Sejak menikah
banyak pengalaman #kalipertama yang saya alami. Melakukan hal baru, menurut
berbagai sumber mendatangkan beberapa
manfaat, antara lain: menambah database pikiran bawah sadar, eksplorasi
diri, dan meningkatkan kepuasan diri. Kali ini saya akan bercerita tentang
pengalaman membayar pajak bumi dan bangunan (PBB) pada 24 Agustus 2016 lalu.
PBB sederhananya adalah pajak yang dipungut atas tanah atau bangunan yang kita
miliki. PBB dibayarkan setiap tahun dengan tenggat waktu 31 Agustus.
Sebagai generasi
millennial hal pertama yang saya
lakukan tentu saja googling. Mencari
informasi tentang tata cara pembayaran PBB. Bagi kita yang sejatinya ingin
serba praktis, saya mencari tahu apakah bisa bayar PBB online. Ternyata bisa, yaitu dengan menggunakan ATM dan memasukkan nomor
objek pajak (NOP) yang tertera pada surat pemberitahuan pajak terhutang (SPPT).
Berbekal
informasi tersebut berangkalah saya ke ATM terdekat. Coba masukkan NOP. Gagal. Coba lagi. Gagal.

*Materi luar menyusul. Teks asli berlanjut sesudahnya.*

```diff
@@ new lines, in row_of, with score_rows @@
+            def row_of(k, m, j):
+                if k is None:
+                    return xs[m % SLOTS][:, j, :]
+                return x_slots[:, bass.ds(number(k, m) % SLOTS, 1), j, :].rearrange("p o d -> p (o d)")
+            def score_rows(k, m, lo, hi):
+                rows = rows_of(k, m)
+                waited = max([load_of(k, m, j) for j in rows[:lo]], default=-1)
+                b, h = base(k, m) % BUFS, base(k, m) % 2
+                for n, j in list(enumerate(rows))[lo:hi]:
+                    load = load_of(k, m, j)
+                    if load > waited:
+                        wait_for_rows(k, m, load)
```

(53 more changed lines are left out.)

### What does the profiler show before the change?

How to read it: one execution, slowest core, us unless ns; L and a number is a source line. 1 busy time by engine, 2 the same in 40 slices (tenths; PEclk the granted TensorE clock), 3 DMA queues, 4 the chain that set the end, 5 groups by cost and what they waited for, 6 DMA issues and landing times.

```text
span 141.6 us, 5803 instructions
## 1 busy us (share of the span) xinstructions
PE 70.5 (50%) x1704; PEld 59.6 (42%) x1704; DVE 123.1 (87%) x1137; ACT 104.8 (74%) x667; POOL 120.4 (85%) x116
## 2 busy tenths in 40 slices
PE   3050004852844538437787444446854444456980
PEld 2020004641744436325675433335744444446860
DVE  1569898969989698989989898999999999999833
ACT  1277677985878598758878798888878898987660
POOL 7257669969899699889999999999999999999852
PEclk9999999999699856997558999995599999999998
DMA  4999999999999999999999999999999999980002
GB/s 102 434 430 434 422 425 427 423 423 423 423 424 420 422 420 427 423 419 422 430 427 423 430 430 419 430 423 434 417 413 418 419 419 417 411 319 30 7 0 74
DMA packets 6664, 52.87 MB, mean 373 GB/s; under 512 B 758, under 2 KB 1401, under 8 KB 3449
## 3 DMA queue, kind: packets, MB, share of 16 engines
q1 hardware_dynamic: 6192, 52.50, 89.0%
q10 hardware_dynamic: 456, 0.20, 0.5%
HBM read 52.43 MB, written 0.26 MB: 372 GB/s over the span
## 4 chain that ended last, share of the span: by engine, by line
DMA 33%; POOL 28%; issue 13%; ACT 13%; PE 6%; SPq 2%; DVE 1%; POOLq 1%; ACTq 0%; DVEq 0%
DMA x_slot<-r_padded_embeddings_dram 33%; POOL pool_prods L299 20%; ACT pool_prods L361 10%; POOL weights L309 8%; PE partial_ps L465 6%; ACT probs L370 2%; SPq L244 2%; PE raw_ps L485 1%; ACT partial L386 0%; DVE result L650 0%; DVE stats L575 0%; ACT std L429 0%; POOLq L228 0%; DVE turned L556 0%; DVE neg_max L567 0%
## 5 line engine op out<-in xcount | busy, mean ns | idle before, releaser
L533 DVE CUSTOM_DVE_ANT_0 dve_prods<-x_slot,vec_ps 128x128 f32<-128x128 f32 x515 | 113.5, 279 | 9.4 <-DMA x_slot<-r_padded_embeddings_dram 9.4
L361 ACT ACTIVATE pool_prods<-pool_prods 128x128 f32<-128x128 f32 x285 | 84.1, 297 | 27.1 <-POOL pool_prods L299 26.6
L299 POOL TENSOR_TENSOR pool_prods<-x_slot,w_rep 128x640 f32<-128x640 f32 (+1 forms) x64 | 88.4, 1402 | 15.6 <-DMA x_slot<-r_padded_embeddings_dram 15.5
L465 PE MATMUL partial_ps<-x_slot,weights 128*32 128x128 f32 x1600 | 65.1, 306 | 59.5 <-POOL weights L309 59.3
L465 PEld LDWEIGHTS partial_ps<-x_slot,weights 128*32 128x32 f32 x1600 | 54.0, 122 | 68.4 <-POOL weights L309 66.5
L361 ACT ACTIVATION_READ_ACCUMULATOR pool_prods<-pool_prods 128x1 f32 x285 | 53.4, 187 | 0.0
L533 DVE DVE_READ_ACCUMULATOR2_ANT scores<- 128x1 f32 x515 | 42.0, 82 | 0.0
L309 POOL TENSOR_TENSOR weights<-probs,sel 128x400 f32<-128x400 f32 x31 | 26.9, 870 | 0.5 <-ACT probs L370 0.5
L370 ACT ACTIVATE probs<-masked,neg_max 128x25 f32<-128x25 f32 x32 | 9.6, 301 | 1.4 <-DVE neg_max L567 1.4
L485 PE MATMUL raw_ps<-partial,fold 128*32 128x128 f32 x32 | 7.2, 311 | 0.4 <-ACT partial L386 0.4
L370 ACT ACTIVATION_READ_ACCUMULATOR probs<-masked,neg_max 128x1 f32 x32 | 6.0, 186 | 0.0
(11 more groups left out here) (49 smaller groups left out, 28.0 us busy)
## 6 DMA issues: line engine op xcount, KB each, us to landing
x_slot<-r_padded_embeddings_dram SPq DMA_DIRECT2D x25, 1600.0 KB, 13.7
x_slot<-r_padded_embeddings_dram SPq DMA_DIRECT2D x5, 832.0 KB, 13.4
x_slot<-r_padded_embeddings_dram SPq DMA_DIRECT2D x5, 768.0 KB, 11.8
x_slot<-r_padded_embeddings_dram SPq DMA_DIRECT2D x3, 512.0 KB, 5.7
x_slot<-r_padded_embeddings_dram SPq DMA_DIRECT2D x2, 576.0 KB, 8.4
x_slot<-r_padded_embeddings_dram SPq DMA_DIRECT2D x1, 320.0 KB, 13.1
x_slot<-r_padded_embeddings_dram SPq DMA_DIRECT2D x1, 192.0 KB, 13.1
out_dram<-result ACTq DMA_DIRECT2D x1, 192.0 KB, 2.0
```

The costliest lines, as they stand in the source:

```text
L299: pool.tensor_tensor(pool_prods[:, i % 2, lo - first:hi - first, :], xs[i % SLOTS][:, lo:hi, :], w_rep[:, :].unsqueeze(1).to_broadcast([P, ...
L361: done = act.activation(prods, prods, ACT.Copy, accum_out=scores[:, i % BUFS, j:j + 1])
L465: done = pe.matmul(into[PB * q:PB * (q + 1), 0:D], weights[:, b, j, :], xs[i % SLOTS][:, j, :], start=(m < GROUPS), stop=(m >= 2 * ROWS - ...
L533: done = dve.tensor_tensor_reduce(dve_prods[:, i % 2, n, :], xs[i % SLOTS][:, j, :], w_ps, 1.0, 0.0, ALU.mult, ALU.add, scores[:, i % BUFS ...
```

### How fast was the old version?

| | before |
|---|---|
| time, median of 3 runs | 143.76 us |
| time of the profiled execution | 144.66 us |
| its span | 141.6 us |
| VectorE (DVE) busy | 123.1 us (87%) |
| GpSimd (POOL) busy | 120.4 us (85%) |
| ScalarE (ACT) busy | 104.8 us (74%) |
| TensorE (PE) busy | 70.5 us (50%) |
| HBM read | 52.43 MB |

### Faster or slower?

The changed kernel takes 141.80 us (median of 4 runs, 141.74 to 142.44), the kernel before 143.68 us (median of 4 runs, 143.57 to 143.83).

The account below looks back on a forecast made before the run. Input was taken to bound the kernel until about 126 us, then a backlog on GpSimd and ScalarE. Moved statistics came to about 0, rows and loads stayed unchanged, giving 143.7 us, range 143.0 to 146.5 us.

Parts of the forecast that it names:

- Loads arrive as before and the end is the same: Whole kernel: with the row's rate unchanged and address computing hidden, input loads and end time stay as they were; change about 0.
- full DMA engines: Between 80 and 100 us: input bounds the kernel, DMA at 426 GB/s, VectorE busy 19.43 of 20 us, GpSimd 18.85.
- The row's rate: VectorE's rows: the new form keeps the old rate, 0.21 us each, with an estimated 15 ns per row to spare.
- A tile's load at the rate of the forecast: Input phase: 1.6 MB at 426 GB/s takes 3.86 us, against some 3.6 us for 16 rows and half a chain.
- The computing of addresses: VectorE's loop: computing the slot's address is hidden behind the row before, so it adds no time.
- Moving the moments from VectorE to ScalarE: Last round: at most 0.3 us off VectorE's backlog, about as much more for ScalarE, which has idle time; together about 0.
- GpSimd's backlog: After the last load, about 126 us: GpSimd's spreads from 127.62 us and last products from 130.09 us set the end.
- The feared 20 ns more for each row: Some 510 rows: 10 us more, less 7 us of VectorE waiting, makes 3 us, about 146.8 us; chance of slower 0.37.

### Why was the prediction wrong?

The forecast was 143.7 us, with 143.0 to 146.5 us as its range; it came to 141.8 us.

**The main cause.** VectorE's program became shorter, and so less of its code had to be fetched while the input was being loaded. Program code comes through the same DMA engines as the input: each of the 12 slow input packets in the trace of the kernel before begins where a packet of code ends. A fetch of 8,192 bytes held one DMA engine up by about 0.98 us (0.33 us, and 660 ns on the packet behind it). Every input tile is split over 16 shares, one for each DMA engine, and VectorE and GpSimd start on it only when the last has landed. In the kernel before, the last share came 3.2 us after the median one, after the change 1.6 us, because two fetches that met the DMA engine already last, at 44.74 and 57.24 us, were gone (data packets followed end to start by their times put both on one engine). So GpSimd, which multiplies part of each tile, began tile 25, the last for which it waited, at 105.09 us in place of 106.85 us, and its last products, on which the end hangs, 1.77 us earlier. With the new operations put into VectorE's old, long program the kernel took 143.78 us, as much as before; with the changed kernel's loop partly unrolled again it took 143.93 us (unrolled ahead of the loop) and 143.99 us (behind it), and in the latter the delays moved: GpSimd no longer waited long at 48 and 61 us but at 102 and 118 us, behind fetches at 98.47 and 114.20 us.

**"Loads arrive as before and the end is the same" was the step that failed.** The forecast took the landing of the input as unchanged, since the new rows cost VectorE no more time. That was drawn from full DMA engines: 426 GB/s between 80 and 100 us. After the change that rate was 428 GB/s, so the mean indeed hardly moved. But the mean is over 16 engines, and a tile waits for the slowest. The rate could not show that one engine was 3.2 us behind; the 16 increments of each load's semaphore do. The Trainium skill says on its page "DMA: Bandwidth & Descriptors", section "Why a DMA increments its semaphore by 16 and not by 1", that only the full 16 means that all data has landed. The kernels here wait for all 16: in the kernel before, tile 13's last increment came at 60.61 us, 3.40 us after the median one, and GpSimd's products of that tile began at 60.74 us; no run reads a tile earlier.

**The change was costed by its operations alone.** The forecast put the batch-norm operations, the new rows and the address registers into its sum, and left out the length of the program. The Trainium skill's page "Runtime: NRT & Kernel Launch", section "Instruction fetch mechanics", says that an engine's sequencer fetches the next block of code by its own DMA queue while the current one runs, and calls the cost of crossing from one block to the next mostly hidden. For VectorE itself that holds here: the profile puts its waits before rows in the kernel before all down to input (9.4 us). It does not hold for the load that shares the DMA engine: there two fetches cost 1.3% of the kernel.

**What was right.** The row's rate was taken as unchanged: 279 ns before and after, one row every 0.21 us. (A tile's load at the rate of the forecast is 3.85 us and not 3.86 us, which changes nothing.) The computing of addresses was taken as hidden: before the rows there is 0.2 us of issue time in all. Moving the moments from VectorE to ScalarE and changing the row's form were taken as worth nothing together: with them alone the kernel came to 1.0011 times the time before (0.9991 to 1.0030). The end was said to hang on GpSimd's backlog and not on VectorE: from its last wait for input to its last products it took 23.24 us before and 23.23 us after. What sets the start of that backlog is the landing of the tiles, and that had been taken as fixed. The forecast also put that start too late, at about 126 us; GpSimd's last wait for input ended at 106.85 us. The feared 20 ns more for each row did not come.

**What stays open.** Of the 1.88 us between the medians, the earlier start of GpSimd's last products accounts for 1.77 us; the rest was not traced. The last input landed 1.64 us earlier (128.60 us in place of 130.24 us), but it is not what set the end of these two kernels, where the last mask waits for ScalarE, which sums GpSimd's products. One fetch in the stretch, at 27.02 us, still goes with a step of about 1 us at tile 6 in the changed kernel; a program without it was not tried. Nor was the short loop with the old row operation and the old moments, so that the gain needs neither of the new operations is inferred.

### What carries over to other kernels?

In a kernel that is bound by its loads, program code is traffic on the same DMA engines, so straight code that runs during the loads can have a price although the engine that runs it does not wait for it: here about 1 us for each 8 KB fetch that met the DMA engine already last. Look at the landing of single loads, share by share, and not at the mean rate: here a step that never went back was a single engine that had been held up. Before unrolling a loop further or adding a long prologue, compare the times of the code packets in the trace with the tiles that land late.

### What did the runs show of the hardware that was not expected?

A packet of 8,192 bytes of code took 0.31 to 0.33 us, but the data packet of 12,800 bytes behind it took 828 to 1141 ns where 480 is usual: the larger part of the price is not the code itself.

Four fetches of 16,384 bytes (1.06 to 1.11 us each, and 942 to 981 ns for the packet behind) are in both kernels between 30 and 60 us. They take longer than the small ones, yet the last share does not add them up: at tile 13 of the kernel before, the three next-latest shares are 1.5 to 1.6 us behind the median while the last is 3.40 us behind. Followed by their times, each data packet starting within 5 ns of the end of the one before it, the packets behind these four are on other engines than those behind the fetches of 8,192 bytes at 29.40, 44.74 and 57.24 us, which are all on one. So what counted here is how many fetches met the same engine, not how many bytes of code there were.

Percobaa terakhir. Tetap gagal. Dengan kecewa sayapun pulang. Tak menyerah googling
lagi. Akhirnya esok harinya saya putuskan untuk mencoba bayar PBB langsung ke kantor
kecamatan yang ternyata lokasinya lumayan jauh dari rumah. Setelah cek gmaps
dan tanya sana sini sampailah saya di kantor kecamatan. Waktu menunjukkan pukul
8 lewat ketika saya sampai. Sudah ada beberapa orang yang menunggu untuk
membayar PBB. Tapi tak dinyana sistem Bank BJB di kantor kecamatan sedang offline.
Petualangan
berlanjut. Alternatif pembayaran langsung lainnya adalah melalui kantor
Pos. Saya segera bergerak menuju kantor
pos yang searah dengan kantor. Saya pilih di kantor pos di gas alam.
Sampai di
kantor pos, dalam 5 menit proses pembayaran selesai. Sungguh sangat
cepat. Tak ada antrean panjang. Ok tahun depan bayar di kantor pos.